No será el único lugar de la escena ateniense donde se ventile el grave asunto del exilio y el asilo. También en otras obras de Esquilo, el más antiguo de los trágicos. El Prometeo encadenado cuenta la historia del titán confinado a las lejanas montañas del Cáucaso, donde sufrirá un espantoso castigo por haber robado el fuego a Zeus para darlo a los hombres. En Los siete contra Tebas se cuenta lo que pasó con los dos hijos (y hermanos) de Edipo, Eteocles y Polinices. Habiéndose desterrado Edipo por su propia maldición, ambos deciden alternarse cada año en el trono de la ciudad. El primero en ocuparlo es Eteocles, pero éste, una vez en el poder, decide desterrar a su hermano. Entonces Polinices busca apoyos e invade la ciudad, lo que ocasiona una guerra fratricida. Finalmente, Eteocles y Polinices se enfrentan y dan muerte el uno al otro. “¡Ay, ay, infelices, se han herido en el pecho dos que han nacido del mismo vientre!”, se lamenta el coro de las mujeres tebanas.

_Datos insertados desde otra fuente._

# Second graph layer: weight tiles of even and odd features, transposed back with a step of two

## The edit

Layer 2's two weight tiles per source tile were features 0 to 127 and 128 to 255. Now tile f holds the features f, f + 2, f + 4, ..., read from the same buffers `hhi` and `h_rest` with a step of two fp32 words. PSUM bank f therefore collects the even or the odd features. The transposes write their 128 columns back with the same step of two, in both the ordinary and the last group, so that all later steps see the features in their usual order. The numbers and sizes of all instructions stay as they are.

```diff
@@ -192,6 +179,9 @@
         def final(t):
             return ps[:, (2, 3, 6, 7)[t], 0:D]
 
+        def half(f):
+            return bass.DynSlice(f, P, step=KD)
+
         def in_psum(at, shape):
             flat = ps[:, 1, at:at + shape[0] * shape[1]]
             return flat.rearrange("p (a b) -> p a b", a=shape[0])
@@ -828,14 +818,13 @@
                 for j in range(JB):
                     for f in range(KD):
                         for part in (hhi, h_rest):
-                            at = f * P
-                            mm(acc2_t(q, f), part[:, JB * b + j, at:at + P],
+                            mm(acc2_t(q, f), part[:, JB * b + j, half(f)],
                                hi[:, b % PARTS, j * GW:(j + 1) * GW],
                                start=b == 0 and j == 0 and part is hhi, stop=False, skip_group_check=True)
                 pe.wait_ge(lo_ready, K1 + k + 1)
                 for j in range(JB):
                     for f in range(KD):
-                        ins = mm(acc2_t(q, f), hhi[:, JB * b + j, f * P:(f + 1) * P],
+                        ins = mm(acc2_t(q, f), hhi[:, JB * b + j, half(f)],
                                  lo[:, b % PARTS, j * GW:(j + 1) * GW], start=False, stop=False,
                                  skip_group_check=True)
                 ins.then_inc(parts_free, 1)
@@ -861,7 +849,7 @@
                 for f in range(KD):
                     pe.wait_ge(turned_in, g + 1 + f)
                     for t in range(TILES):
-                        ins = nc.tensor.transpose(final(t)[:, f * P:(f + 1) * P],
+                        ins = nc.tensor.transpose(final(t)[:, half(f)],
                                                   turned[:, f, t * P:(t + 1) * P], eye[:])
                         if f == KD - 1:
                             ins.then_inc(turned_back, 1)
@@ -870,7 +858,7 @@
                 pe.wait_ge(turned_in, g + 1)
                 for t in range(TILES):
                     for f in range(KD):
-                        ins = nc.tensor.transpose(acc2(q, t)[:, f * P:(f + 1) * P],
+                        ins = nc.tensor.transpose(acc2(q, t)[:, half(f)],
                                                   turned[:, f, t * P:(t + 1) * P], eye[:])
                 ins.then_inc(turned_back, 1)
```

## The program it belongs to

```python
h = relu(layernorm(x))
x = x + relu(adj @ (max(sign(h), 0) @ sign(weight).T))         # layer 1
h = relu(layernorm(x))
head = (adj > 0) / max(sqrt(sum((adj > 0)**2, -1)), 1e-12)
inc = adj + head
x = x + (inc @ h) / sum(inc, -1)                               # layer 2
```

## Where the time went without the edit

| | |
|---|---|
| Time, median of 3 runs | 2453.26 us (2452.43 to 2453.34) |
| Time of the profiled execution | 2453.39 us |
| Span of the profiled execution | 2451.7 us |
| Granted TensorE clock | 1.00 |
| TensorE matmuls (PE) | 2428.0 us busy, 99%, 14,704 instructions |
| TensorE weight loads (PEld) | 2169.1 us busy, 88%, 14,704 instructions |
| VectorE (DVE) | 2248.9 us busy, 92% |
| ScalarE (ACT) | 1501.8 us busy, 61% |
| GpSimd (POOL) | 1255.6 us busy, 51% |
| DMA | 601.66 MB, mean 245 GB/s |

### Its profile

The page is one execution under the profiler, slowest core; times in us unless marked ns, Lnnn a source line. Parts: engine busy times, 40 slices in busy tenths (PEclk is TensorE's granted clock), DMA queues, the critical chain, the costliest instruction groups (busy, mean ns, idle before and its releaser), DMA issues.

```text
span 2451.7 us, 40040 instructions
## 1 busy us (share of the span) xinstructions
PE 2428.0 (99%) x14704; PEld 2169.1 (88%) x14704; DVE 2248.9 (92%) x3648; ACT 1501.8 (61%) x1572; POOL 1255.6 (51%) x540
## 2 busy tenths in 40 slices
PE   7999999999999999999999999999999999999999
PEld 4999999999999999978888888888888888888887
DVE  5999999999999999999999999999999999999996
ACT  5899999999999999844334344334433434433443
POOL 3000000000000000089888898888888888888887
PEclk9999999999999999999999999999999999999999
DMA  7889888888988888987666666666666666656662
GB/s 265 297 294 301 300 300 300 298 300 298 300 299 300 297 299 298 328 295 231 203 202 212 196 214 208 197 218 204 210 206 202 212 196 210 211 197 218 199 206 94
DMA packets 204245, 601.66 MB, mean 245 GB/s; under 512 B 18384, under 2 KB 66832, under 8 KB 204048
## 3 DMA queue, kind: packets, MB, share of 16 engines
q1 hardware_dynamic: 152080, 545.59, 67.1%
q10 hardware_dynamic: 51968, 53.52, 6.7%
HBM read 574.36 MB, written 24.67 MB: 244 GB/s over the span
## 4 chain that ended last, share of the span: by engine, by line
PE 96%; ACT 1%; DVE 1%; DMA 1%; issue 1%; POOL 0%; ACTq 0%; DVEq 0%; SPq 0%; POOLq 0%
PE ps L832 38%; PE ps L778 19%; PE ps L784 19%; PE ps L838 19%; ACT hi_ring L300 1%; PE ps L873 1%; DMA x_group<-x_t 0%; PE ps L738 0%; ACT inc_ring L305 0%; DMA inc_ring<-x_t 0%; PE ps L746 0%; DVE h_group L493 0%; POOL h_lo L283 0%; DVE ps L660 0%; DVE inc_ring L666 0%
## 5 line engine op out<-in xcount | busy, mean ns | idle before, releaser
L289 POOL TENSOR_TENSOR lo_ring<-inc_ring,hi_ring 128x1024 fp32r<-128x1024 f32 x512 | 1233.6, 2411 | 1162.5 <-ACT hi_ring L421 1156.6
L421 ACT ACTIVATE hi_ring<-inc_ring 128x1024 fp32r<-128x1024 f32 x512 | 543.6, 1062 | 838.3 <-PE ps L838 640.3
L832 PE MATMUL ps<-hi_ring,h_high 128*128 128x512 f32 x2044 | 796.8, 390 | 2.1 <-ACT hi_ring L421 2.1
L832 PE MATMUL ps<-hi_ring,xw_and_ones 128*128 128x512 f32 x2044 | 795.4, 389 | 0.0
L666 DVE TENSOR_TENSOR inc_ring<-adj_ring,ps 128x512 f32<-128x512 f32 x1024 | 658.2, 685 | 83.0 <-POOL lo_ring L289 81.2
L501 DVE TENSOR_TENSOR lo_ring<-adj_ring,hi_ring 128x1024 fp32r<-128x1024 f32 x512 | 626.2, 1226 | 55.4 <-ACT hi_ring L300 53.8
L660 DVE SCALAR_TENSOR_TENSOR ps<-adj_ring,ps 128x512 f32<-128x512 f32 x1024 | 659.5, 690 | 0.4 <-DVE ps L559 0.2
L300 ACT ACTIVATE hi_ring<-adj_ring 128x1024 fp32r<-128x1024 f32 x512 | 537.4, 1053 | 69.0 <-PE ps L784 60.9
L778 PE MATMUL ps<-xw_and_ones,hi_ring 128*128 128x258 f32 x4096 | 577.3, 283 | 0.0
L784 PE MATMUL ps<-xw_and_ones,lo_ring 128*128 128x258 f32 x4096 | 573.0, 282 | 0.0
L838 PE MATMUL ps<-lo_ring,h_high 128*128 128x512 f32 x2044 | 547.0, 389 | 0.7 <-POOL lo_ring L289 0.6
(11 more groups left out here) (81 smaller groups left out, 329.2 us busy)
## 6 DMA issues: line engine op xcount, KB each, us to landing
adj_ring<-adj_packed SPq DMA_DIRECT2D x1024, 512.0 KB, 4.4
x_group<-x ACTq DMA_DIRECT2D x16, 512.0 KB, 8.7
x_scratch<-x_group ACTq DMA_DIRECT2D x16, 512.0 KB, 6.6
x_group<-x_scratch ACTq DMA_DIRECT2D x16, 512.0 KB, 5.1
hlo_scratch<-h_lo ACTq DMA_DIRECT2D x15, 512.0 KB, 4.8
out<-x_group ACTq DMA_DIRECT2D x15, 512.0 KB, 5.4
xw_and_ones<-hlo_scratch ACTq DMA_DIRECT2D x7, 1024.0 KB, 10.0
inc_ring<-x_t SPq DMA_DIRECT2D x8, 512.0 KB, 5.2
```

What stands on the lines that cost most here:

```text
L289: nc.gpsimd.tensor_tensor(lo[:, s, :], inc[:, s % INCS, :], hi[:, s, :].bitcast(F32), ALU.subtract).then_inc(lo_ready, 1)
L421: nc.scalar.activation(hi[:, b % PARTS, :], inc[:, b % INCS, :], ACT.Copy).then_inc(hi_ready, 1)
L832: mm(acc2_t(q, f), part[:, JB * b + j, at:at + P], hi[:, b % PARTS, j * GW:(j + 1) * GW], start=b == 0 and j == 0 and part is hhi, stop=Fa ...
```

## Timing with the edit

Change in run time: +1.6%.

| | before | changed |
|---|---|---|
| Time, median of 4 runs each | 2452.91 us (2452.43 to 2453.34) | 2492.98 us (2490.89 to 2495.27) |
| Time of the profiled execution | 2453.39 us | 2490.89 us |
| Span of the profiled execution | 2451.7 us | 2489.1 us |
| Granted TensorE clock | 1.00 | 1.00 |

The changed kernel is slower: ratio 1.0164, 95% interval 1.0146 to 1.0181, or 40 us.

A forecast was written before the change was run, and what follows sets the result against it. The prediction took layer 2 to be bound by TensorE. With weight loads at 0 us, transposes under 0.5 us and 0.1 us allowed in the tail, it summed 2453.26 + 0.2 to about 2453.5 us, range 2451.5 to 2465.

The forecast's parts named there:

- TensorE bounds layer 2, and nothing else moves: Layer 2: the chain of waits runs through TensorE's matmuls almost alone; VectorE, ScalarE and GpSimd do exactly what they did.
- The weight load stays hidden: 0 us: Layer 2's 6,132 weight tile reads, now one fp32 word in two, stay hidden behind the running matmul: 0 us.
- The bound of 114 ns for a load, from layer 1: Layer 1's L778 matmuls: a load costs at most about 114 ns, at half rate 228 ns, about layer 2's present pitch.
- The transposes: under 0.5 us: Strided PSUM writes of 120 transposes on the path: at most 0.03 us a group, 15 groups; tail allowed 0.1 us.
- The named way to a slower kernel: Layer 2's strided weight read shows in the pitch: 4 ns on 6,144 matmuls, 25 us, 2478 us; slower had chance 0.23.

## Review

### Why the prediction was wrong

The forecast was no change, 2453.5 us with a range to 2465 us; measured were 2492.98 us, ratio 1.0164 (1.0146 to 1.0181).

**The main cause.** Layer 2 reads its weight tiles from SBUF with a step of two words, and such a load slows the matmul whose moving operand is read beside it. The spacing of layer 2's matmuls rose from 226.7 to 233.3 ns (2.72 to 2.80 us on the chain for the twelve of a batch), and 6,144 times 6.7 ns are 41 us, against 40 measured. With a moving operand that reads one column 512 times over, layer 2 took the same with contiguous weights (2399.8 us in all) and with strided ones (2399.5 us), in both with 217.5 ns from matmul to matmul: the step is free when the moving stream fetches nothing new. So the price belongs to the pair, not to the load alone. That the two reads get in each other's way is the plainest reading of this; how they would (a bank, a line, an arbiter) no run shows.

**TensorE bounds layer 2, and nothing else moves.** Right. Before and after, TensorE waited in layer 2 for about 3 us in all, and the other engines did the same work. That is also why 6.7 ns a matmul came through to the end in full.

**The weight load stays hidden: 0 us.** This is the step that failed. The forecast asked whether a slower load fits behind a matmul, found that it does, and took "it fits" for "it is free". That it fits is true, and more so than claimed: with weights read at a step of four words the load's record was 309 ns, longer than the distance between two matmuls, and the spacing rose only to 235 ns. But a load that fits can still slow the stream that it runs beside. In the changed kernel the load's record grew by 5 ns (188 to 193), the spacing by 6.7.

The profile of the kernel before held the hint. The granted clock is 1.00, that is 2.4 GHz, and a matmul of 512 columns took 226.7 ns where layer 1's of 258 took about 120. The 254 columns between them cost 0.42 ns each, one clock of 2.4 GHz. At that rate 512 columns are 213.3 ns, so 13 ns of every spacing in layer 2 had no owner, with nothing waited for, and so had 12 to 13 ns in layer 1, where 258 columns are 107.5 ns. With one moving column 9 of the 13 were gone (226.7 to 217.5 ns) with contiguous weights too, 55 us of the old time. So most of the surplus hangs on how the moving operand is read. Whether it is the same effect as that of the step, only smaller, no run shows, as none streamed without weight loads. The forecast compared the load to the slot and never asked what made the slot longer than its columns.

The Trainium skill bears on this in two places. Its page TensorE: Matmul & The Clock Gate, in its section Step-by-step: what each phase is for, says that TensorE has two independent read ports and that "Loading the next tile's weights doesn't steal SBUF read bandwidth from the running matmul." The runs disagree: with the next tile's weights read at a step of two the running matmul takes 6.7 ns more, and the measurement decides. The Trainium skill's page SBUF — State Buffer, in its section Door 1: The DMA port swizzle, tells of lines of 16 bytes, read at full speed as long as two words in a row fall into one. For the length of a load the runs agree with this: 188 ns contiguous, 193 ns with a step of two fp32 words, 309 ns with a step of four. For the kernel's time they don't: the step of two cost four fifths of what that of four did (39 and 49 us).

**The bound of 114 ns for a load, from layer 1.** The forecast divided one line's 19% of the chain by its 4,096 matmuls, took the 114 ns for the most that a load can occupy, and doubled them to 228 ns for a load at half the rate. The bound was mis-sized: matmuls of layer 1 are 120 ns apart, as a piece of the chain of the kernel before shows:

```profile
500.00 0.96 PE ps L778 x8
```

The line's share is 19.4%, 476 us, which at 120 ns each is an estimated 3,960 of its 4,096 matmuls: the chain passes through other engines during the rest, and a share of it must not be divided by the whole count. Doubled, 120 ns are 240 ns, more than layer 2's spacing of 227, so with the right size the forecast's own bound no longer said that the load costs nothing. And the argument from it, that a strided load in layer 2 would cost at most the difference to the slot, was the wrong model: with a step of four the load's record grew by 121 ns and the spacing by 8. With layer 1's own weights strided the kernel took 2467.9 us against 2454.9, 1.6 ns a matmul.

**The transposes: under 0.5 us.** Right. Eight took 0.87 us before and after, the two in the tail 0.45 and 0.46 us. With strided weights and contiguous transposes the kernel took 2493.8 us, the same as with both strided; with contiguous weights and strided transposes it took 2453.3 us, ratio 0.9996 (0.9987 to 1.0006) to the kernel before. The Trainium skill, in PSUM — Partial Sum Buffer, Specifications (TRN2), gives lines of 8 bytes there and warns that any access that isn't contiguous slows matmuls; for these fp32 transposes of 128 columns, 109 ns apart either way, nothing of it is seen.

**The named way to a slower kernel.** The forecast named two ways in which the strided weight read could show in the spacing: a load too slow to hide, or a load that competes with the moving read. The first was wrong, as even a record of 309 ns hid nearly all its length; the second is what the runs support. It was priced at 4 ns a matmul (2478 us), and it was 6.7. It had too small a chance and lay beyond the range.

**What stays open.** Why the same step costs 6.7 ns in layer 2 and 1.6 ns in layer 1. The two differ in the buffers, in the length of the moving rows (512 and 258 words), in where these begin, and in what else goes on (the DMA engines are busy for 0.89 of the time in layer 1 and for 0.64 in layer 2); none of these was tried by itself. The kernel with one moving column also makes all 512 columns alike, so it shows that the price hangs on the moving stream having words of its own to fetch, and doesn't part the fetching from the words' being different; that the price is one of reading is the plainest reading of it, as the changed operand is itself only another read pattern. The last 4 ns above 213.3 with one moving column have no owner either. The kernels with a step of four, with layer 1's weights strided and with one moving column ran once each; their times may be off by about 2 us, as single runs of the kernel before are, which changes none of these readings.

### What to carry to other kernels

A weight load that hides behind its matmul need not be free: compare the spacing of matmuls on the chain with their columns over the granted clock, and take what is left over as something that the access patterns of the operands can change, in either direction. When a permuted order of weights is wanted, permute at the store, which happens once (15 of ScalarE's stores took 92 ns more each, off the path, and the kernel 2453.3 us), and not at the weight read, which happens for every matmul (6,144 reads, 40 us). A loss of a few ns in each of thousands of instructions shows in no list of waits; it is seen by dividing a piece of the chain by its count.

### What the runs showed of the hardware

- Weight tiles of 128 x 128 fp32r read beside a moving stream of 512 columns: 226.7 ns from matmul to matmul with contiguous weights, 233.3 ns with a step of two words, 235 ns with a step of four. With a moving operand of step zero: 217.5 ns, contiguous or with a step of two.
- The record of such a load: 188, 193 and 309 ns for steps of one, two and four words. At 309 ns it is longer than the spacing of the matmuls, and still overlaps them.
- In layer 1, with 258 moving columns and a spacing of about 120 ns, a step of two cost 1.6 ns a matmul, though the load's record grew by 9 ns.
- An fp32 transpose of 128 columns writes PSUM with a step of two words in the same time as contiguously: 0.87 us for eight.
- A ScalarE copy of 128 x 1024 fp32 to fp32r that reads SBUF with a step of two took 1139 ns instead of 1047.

A su vez, el exilio y muerte del padre de estos dos desgraciados fue contado por Sófocles en su Edipo en Colono. Edipo, al saber el doble crimen que ha cometido, haber matado a su padre y haberse casado con su madre, se saca los ojos y huye de Tebas, iniciando un doloroso destierro. Ciego y apátrida, llega sin saberlo a la aldea de Colono, muy cerca de Atenas. Allí se encuentra con Teseo, rey mítico de los atenienses, quien lo reconoce. “Yo mismo, como tú, fui educado en el destierro, de modo que a nadie que sea extranjero, como tú ahora, dejaría de ayudar a salvarse”, le dice. Entonces concede a Edipo el carácter de “suplicante” y lo acoge en su tierra. Edipo, por su parte, sabe que su muerte está cerca. Agradecido, promete a Teseo que, mientras su tumba esté en Atenas, los dioses depararán fortuna a la ciudad.
Que Atenas se preciaba de ser una ciudad acogedora con los refugiados lo había dicho ya Pericles en su célebre discurso, pronunciado, según los estudiosos, poco antes que se estrenara el Edipo en Colono. Allí, dice Tucídides, Pericles declara su orgullo de pertenecer a una “ciudad abierta”, “la única en socorrer a todos sin reparos”. Tampoco fue la literatura griega la única en recoger el drama del exilio en la antigüedad. En la Biblia, el Salmo 137, Ad flumina Babylonis, cuenta las cuitas del pueblo de Israel desterrado en Babilonia: “Junto a los ríos de Babilonia nos sentábamos y llorábamos al acordarnos de Sión (…) Allí, los que nos deportaron nos pedían cánticos (...) ¿Cómo cantaremos cantos del Señor en tierra ajena?”
En todo caso, para los efectos de nuestro imaginario político, las primeras representaciones del exilio y el asilo nacen de la mano del mito y la tragedia griega. Exilio y acogida hunden en el mito y el teatro los orígenes de una realidad hoy demasiado cercana.